His brother and chief operating officer (COO) Charles Smith will assume the role of interim executive chairman and there is continuity in terms of overseeing the numbers, since as Jonathan Fearn will stay in post as finance director.
LOSING ITS FOOTING
Compounding the pressure on the share price this morning is a warning full year profits are expected to be below management’s expectations. Shoe Zone explained that while Big Box, its larger out of town retail format, and the digital growth element of its strategy are ‘progressing strongly’, in the short term, ‘their performance has been offset by the tough high street trading environment’.
Shoe Zone’s high street business, consisting of around 460 stores, has recently struggled with the UK consumer pulling in its horns and high street footfall dropping in July as the structural shift to the internet continues apace.
Against this backdrop, Leicester-headquartered Shoe Zone will be writing down the value of its 17 freehold properties by £3.1m to £5.3m, triggering a non-cash exceptional charge in its results for the year ending 5 October. While this property write down won’t impact on the ordinary dividend, the board doesn’t expect to pay a special dividend this year.
‘As has been widely publicised, the UK High Street is currently facing a challenging environment in which to operate,’ bemoaned Anthony Smith. ‘The pressure on the retail property market has enabled Shoe Zone to achieve an average 23.5% fall in rents on renewal and average outstanding lease length of only two years. As a consequence of this and the tough freehold property market, our freehold assets had to be revalued to represent fair value and give us future flexibility.’
WHAT THE EXPERTS ARE SAYING
Finncap (FCAP:AIM) analyst Peter Smedley has cut his year-to-September 2019 pre-tax profit forecast by circa 14% to £9.5m following the news of difficult second half trading.

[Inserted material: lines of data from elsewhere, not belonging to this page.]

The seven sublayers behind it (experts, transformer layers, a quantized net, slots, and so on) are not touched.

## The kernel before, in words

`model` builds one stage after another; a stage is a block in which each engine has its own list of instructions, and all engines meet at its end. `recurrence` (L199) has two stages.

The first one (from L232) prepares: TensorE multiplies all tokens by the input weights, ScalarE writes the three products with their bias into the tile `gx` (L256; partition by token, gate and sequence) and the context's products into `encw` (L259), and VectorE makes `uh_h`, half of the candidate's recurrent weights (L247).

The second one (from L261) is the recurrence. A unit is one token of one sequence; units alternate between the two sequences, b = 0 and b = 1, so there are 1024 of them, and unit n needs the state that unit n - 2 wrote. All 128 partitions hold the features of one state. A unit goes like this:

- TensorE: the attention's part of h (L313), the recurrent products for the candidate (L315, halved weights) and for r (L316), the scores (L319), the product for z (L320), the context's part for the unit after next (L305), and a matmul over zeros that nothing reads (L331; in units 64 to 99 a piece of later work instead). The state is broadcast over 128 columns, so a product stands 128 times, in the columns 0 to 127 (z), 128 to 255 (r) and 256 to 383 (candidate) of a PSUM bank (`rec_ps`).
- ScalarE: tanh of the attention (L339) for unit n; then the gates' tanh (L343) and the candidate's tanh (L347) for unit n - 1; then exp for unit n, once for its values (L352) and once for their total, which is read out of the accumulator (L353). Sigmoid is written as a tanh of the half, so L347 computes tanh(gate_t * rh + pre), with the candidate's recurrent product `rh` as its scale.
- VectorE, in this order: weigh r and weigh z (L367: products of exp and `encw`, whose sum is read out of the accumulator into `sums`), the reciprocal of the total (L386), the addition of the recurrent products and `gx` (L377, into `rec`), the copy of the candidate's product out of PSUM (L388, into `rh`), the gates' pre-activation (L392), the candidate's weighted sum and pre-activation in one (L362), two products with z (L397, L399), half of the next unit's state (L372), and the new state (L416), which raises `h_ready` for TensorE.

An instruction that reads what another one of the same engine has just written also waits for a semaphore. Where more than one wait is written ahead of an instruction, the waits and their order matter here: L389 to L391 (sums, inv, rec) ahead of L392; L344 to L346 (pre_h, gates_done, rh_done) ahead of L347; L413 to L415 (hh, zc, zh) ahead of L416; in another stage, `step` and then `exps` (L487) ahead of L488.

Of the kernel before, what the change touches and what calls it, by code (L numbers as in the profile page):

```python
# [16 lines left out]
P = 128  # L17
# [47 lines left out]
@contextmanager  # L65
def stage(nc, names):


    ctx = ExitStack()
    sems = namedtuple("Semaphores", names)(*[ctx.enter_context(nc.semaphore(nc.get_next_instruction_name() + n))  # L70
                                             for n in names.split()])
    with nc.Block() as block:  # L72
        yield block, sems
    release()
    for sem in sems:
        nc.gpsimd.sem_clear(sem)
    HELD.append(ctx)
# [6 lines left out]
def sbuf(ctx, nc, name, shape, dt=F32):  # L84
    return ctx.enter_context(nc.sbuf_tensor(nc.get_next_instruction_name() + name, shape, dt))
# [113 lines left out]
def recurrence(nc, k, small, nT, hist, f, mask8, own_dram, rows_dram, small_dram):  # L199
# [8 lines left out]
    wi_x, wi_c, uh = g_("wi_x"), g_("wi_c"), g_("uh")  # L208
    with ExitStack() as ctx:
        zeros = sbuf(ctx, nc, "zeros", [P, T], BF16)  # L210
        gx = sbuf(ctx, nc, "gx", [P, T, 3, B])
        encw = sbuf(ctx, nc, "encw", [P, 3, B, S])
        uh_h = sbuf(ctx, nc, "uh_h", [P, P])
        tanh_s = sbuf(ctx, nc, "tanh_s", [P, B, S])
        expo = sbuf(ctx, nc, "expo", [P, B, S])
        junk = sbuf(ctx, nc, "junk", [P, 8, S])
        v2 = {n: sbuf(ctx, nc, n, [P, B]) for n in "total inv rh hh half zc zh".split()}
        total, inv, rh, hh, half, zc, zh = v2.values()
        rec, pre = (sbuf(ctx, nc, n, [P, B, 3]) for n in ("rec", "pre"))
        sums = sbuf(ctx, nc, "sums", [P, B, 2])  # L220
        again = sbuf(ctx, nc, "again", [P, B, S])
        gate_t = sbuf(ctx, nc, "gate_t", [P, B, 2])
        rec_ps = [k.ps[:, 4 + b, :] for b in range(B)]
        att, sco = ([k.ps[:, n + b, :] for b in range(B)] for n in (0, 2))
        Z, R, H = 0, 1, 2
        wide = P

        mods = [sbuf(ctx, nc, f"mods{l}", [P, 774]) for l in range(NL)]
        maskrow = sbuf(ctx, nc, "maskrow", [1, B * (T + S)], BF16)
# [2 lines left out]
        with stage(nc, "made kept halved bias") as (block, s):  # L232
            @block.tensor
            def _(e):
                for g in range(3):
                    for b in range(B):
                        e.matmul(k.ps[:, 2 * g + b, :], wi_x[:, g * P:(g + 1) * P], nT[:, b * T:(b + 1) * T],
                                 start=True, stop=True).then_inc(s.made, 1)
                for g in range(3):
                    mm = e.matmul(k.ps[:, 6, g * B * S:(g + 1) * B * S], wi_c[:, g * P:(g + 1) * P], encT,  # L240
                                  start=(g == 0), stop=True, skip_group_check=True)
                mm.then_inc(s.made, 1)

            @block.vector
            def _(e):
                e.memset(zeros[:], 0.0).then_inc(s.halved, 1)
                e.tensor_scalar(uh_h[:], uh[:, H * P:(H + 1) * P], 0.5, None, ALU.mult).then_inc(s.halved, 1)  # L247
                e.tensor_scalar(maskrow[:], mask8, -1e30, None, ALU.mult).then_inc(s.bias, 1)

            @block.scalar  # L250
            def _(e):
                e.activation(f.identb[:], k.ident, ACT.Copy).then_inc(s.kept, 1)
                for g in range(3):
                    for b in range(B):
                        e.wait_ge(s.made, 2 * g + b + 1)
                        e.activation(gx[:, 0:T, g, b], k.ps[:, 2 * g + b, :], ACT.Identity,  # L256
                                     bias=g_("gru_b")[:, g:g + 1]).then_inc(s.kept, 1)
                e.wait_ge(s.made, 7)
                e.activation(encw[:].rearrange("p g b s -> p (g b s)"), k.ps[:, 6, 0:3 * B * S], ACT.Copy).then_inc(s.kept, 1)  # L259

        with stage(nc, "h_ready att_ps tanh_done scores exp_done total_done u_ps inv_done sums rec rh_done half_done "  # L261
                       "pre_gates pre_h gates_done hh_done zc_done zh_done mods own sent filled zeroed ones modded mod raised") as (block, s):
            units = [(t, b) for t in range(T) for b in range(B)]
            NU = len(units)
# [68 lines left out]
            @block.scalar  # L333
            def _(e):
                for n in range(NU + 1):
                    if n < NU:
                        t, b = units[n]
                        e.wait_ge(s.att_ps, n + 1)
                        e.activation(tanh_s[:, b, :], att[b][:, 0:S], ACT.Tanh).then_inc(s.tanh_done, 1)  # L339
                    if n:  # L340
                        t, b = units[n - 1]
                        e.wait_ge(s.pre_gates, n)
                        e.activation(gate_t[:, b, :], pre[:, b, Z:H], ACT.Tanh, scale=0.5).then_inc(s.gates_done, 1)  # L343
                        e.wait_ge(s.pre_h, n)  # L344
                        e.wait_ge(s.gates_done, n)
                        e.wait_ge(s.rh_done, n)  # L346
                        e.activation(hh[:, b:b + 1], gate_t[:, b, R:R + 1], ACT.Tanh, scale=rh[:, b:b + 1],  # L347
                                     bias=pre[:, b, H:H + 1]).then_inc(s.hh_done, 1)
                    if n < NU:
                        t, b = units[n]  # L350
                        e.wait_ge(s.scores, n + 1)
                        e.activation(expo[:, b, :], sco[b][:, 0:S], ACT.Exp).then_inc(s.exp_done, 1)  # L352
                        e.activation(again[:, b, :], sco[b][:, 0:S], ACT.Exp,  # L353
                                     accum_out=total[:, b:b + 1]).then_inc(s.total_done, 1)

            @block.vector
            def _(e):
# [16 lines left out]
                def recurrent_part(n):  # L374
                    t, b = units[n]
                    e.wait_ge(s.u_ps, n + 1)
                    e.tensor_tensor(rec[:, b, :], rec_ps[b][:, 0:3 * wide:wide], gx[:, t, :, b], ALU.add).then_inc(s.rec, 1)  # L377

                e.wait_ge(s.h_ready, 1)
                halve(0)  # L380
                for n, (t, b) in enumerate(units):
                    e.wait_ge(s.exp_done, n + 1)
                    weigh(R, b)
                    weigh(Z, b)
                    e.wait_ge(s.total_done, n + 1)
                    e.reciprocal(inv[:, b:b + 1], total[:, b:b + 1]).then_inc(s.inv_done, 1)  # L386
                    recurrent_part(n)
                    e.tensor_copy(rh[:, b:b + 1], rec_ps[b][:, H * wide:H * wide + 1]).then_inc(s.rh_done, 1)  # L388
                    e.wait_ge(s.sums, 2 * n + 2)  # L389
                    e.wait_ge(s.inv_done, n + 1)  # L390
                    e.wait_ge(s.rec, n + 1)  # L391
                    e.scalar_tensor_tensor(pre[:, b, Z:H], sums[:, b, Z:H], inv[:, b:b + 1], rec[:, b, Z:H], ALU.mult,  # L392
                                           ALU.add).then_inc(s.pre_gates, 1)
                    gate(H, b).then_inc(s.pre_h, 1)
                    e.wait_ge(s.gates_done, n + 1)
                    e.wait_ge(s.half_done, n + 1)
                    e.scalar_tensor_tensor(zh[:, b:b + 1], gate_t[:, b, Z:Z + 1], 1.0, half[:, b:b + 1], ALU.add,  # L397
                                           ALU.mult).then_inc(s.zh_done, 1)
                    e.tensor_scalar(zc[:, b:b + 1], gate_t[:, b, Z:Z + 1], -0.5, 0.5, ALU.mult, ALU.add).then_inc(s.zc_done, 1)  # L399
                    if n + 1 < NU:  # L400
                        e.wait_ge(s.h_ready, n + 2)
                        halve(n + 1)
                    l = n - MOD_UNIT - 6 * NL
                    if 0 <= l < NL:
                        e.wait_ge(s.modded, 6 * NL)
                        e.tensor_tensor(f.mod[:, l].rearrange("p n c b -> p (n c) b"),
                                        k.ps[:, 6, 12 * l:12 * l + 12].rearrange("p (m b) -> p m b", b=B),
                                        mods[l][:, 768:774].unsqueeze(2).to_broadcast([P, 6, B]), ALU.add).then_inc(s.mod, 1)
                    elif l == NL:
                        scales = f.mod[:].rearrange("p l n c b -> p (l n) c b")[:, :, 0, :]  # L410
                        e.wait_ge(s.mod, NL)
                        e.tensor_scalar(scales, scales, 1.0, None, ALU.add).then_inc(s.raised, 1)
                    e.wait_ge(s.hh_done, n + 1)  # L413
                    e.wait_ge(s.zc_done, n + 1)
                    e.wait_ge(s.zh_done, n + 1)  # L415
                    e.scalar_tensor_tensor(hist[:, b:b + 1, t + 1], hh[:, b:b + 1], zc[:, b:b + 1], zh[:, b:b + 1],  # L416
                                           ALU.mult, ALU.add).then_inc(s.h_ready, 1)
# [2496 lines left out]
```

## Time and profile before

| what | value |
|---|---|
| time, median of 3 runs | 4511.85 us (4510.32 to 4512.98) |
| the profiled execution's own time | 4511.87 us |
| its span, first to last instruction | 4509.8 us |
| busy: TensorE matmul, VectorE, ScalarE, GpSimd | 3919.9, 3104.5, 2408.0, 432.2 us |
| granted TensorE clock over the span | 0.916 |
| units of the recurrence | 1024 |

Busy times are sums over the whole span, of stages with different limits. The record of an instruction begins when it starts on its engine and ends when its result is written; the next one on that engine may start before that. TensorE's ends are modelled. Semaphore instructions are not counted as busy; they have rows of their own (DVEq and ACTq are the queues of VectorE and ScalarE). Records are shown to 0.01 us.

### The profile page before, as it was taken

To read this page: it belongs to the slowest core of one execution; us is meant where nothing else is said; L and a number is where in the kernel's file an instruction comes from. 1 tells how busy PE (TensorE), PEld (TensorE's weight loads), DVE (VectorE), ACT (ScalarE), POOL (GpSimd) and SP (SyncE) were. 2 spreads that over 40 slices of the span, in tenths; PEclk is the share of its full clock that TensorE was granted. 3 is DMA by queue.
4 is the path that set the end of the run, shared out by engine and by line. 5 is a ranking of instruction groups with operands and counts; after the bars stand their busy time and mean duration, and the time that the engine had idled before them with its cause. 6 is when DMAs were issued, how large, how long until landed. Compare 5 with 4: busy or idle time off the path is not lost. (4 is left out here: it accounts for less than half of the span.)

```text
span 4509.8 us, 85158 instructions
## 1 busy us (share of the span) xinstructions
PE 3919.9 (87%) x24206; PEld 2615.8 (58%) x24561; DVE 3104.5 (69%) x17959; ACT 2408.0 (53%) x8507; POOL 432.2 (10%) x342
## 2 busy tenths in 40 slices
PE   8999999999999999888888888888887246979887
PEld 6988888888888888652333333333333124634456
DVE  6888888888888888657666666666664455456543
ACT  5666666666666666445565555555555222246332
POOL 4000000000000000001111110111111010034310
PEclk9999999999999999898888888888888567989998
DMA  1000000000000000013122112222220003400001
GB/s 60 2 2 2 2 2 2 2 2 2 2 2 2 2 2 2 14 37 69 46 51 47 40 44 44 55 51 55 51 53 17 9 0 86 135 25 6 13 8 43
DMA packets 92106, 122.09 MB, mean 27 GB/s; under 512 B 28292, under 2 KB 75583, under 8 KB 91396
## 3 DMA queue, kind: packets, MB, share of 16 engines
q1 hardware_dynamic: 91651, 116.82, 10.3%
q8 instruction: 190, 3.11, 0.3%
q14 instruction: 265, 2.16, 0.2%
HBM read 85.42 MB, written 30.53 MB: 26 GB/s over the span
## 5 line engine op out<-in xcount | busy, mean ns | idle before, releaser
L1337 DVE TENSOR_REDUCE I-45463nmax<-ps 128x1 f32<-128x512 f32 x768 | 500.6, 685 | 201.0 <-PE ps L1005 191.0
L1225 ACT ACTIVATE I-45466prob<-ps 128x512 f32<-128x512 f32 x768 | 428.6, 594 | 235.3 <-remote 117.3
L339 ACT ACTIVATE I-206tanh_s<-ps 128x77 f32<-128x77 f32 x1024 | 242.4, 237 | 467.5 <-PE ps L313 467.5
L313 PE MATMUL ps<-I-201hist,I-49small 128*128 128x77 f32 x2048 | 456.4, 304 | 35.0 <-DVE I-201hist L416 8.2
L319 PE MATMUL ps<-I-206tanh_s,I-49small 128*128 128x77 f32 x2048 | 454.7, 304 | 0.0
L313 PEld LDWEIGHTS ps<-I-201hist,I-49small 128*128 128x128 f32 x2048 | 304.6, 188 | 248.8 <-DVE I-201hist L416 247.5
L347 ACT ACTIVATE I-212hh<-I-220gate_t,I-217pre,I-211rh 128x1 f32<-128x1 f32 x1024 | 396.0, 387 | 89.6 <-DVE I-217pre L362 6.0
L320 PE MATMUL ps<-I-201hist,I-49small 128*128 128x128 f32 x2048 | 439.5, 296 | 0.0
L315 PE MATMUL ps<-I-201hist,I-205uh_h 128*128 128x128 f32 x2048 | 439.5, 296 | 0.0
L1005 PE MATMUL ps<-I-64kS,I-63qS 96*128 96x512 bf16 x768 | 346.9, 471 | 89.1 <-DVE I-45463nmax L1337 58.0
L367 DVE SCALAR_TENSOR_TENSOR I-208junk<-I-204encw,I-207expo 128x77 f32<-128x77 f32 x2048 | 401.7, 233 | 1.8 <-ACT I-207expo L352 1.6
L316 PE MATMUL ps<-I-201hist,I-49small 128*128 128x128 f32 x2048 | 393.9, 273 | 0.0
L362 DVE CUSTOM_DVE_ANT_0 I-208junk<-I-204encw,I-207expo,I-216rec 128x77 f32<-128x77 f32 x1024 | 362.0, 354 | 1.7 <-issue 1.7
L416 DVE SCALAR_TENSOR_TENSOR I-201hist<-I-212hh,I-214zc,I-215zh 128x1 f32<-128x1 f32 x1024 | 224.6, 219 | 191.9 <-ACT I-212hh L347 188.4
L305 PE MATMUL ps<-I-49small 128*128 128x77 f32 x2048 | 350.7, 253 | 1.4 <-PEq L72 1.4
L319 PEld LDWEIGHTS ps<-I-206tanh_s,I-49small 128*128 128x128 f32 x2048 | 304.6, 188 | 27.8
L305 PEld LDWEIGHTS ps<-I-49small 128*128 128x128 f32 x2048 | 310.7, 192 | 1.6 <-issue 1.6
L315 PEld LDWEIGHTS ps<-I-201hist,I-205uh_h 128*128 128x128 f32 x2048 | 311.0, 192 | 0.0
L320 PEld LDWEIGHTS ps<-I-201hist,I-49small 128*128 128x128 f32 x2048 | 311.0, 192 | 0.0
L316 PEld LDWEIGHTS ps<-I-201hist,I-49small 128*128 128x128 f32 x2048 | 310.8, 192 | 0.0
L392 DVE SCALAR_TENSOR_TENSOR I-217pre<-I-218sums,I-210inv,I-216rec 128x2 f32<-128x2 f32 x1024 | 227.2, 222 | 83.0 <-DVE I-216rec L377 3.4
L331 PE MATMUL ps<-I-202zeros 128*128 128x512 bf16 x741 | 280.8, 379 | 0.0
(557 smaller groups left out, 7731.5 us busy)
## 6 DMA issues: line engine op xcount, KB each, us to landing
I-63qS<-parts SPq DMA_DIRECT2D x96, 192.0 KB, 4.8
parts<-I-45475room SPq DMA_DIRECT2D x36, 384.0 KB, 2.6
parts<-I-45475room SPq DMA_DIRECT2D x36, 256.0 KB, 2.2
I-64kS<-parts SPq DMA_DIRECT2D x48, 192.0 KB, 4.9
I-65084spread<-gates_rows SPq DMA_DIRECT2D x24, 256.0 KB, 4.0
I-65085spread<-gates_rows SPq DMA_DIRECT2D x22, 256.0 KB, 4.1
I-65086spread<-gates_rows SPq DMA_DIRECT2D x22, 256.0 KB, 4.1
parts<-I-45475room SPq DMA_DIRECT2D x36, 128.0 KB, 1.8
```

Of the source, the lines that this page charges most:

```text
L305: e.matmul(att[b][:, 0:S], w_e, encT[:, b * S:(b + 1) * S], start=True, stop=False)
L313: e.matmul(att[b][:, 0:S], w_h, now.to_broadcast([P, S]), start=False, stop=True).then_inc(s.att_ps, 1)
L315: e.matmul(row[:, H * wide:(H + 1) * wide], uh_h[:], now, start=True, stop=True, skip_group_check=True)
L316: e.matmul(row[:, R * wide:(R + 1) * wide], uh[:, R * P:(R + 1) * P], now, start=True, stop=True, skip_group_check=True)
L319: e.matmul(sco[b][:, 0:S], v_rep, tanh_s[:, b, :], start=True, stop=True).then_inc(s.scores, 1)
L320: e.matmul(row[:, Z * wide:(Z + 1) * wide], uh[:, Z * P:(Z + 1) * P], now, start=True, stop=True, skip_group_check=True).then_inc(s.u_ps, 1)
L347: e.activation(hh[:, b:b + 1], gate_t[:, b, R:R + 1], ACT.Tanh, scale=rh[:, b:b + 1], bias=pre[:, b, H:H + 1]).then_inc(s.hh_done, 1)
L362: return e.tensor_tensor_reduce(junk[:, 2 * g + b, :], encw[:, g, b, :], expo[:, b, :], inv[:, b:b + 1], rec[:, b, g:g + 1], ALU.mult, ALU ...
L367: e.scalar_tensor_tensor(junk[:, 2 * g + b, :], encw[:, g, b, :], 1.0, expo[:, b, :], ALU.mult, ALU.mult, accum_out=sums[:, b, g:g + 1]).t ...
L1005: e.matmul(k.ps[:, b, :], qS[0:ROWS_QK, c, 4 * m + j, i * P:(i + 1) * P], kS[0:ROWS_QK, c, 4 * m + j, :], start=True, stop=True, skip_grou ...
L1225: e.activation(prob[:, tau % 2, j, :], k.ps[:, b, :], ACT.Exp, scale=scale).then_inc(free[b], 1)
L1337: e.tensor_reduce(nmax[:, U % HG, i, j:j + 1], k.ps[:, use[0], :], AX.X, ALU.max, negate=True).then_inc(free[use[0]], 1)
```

Yet he believes that ‘the strategy remains firmly on track, and the group has continued to deliver stable gross margins, tight cost control and strong focus on cash - some of Shoe Zone’s historical strengths. We reduce our target price to 220p (versus 240p) to reflect what we consider are short-term uncertain trading conditions.’

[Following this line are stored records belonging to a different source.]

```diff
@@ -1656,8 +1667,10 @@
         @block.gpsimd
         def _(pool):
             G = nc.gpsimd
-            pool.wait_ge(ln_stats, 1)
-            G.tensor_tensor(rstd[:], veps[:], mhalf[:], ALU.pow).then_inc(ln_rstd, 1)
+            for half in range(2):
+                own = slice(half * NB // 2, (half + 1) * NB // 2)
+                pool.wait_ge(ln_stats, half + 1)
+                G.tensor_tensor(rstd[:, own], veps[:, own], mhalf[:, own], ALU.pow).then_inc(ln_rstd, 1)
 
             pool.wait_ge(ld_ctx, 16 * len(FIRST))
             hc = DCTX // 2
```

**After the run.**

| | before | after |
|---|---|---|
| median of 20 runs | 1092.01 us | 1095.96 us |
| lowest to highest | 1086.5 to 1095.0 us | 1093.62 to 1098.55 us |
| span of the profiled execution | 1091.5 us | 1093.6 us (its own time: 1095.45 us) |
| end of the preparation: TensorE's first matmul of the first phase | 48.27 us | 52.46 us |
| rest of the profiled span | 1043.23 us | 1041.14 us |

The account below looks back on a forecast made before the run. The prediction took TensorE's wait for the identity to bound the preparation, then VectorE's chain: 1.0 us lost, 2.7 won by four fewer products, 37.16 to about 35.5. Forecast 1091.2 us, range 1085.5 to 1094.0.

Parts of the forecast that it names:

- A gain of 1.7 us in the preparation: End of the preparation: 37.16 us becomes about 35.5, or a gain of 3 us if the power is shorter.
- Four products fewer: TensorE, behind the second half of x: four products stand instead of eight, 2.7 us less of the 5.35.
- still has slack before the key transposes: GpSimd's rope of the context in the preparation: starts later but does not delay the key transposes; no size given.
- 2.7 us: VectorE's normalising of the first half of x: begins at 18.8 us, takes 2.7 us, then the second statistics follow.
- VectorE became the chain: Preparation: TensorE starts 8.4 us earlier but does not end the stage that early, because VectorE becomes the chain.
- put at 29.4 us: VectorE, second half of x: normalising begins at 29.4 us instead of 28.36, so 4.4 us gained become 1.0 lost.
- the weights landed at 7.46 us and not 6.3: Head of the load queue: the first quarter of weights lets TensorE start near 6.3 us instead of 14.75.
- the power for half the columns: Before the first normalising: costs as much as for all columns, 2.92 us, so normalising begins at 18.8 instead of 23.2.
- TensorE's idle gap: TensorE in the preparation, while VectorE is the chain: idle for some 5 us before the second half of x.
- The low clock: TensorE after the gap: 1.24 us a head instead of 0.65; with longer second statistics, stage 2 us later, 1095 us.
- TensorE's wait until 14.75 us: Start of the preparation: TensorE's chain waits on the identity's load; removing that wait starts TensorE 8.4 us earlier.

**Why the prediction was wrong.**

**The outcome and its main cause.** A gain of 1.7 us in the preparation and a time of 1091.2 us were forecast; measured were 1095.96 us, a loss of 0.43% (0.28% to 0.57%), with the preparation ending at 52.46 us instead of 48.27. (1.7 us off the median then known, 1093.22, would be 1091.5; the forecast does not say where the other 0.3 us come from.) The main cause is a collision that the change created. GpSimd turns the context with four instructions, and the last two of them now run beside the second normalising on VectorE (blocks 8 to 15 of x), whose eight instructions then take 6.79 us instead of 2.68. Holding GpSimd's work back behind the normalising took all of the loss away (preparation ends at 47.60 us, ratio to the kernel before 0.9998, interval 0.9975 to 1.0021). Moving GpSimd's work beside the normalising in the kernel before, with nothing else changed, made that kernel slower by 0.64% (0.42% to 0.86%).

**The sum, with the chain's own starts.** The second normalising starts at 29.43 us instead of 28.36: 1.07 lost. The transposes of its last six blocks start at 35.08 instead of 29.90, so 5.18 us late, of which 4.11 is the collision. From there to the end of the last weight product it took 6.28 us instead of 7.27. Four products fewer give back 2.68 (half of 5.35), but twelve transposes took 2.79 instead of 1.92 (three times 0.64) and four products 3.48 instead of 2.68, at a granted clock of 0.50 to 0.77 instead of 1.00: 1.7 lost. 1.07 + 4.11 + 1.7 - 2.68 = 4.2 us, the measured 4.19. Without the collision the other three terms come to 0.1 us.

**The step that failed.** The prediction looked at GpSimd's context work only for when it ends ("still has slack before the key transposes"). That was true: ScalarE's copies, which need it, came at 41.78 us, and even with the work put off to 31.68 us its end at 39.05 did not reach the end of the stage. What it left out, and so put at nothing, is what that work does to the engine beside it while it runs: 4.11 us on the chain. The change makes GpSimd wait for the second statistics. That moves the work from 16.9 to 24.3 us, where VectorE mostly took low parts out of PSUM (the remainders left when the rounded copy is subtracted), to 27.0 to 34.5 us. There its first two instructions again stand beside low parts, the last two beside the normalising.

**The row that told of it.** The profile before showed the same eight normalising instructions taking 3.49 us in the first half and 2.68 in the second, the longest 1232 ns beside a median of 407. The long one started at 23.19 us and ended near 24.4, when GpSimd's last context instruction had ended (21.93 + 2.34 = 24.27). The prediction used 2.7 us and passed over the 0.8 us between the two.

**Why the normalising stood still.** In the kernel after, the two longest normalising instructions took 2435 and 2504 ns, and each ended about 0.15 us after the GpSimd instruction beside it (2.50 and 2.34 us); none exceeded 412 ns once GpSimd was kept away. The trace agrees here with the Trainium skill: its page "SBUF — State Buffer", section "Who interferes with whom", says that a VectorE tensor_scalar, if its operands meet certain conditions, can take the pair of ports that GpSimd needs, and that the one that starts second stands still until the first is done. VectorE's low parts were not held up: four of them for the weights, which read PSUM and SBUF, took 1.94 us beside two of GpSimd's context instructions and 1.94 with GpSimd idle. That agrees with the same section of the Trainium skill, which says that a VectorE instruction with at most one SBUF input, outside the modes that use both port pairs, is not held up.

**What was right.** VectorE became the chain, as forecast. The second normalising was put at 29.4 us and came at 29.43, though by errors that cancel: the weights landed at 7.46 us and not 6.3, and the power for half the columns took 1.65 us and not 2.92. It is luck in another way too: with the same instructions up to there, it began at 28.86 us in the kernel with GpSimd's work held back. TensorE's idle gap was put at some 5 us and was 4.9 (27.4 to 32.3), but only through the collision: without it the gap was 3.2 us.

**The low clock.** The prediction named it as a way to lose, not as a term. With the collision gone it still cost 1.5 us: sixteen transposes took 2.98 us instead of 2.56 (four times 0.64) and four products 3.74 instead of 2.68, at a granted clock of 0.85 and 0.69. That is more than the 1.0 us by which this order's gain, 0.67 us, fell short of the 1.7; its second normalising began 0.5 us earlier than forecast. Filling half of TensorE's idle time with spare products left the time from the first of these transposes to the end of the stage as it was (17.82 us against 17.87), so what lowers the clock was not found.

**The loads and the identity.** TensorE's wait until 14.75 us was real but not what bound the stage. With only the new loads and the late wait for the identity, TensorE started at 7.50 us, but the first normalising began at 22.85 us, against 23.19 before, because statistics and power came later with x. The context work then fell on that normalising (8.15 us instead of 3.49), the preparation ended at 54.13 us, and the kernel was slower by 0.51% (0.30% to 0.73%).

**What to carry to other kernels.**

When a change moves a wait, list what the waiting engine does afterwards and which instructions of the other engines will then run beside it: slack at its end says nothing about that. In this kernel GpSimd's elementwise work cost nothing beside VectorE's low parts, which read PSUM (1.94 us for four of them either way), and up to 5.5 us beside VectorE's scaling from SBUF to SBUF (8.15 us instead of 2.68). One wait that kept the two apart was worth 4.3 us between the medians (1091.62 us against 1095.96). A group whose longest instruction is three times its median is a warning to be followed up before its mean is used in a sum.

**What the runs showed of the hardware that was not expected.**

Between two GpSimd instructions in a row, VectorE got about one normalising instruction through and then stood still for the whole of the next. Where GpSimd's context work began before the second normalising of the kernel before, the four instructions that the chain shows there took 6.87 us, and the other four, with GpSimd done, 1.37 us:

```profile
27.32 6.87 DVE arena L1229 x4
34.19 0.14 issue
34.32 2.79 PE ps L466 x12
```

Russ Mould, investment director at AJ Bell, pointed out that Shoe Zone has been helped ‘by having some levers to pull such as securing rent reductions and closing its weaker stores. It also helped that the company sold affordable but essential products.
‘To now have a profit warning from the company would suggest the retail sector is a still a brutal place in which to operate. The high street is to blame for Shoe Zone’s woes with the company’s underperformance understood to be across all regions, product types, prices and brands.
‘A value retailer like Shoe Zone will have to rely on high volumes of sales to make money which is a problem when footfall is weak on the high street. With the economic outlook for the UK looking gloomy, life could get even harder for the company and so it will have to do everything it can to improve brand awareness, product marketing and keep a lid on costs.’